Concerns also arise from potential slowdowns in AI-related spending, with a recent MIT study indicating that 95% of businesses are not seeing substantial returns from their AI investments. Given its high valuation, Palantir’s stock could face significant downside if AI spending enthusiasm wanes.
Rigetti Computing
Rigetti Computing has seen its stock surge by more than 3,200% over the past 12 months, fueled by hype around quantum computing. The company, with a market capitalization of $13 billion, is highlighted as a particularly risky investment due to its unprofitability and minimal revenue, having generated less than $8 million in revenue over the last 12 months.
The stock currently trades at more than 1,100 times its revenue. Rigetti’s shares previously crashed in 2023, falling below $1 from highs above $10, when investor sentiment cooled on quantum computing. The analyst warns that a slight shift in investor sentiment could lead to another significant decline.
Oklo
Oklo is presented as potentially the most egregiously priced among the three, with a market capitalization of approximately $20 billion despite having no revenue on its books. Its stock has skyrocketed over 600% in the past year, driven by AI-related hype and the expectation that it could utilize nuclear waste as fuel to address surging energy demands.

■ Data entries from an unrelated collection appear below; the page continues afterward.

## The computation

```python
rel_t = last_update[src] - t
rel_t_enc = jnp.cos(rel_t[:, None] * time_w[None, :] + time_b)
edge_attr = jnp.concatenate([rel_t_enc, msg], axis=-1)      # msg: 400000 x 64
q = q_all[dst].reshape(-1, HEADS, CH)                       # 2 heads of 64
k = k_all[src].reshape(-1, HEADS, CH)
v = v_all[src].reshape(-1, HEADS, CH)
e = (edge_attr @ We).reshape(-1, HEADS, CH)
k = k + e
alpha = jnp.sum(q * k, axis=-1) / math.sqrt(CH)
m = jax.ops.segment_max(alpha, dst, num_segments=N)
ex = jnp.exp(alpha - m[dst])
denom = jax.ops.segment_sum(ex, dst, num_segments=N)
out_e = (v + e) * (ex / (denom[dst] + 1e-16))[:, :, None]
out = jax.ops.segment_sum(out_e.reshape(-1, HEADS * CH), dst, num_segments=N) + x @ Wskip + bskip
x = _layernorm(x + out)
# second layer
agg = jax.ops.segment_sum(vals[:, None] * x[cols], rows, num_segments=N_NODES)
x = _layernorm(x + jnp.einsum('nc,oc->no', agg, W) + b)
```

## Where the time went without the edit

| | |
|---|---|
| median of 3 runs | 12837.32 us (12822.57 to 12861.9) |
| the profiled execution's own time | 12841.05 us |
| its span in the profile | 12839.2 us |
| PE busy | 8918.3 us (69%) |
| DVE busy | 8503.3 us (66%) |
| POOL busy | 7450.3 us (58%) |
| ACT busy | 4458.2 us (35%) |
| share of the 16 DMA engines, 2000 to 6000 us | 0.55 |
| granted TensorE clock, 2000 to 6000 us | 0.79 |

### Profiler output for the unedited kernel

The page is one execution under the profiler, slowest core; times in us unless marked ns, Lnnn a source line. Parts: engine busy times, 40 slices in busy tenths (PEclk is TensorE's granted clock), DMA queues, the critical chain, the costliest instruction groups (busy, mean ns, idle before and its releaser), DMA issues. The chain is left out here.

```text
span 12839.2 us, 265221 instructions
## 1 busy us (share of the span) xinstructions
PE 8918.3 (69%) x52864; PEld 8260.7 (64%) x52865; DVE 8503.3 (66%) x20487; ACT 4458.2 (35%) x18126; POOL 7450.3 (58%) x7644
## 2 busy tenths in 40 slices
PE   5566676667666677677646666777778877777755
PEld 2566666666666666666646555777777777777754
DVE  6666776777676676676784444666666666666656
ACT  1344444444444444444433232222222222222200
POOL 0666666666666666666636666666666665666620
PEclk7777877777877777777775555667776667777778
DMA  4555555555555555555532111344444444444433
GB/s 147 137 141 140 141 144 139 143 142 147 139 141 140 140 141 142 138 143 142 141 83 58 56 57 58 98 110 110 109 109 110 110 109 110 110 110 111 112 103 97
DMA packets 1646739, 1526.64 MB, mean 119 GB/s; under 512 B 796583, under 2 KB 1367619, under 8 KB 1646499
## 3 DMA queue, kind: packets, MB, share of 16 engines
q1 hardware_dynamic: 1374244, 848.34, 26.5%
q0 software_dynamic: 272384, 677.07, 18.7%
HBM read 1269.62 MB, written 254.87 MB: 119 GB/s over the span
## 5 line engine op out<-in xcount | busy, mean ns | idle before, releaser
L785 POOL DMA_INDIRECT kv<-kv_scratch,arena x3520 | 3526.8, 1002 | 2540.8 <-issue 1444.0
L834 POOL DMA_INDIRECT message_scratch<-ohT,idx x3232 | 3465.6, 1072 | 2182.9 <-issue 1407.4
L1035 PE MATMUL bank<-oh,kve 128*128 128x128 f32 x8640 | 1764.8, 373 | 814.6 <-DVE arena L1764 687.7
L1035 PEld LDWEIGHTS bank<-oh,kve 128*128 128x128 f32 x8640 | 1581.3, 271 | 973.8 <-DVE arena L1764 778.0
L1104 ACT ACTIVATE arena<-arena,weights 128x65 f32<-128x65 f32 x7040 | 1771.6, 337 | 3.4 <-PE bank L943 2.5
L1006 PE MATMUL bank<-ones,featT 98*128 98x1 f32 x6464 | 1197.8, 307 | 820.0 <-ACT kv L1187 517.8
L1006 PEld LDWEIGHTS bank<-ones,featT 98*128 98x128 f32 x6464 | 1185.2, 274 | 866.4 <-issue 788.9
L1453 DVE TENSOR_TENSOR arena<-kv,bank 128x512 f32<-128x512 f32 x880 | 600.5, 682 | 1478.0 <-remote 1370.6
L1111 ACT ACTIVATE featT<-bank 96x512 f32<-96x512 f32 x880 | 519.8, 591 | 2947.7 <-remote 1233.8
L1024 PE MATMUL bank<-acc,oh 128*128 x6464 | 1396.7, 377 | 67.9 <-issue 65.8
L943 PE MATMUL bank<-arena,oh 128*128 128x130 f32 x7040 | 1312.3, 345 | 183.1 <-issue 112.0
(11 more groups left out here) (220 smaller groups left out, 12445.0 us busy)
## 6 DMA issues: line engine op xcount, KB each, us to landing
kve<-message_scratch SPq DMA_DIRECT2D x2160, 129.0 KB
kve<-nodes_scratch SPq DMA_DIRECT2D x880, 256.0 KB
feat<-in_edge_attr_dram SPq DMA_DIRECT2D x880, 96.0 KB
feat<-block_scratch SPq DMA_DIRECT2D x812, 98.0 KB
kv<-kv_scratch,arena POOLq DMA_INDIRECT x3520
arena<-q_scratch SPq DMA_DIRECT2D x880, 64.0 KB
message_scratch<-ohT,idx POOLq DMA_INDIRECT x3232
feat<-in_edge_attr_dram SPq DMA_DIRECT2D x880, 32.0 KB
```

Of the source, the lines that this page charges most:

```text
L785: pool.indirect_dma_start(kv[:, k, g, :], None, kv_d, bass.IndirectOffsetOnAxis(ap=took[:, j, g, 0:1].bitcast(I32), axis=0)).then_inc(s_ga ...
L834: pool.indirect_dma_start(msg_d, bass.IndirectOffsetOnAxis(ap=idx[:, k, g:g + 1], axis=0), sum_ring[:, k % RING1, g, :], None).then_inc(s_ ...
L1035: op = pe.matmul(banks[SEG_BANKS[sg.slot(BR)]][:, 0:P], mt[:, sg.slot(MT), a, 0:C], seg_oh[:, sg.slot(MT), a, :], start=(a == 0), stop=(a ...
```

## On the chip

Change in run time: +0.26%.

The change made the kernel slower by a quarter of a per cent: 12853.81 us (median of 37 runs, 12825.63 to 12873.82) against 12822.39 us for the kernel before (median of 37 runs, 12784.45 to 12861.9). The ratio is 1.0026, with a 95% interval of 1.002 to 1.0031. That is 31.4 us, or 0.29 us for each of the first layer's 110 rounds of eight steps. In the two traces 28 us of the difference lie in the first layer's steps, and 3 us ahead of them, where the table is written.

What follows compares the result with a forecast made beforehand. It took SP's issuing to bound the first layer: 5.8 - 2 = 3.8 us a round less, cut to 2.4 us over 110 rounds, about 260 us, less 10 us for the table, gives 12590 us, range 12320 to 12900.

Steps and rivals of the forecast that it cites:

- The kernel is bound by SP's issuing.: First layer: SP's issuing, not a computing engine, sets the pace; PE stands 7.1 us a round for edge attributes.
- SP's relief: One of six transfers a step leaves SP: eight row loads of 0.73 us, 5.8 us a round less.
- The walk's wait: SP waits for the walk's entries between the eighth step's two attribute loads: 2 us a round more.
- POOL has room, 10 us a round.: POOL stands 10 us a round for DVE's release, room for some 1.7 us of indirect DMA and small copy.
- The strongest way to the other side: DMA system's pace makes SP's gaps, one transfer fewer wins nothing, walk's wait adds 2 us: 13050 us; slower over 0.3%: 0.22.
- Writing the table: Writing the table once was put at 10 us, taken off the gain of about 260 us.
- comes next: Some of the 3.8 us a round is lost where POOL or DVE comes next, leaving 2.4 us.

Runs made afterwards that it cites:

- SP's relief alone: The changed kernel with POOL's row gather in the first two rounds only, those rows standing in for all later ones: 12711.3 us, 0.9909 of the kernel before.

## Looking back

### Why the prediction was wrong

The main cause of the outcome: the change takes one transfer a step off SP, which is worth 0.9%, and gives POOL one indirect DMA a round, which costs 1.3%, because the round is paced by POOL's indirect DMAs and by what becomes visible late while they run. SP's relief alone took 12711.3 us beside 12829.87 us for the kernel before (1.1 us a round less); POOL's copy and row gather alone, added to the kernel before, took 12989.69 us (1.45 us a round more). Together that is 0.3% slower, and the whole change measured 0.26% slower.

Analysts do not anticipate Oklo to begin generating revenue until the end of 2027. Jagielski characterizes investing in Oklo at its current valuation as more of a gamble than an investment, suggesting a wait-and-see approach given the significant uncertainties surrounding its business model.
Key Takeaways
The analysis underscores the critical role of valuation in investment decisions, particularly for companies experiencing rapid growth driven by speculative excitement. Investors are advised to carefully consider a company’s fundamentals and future prospects against its current market price to avoid the risks associated with highly inflated valuations.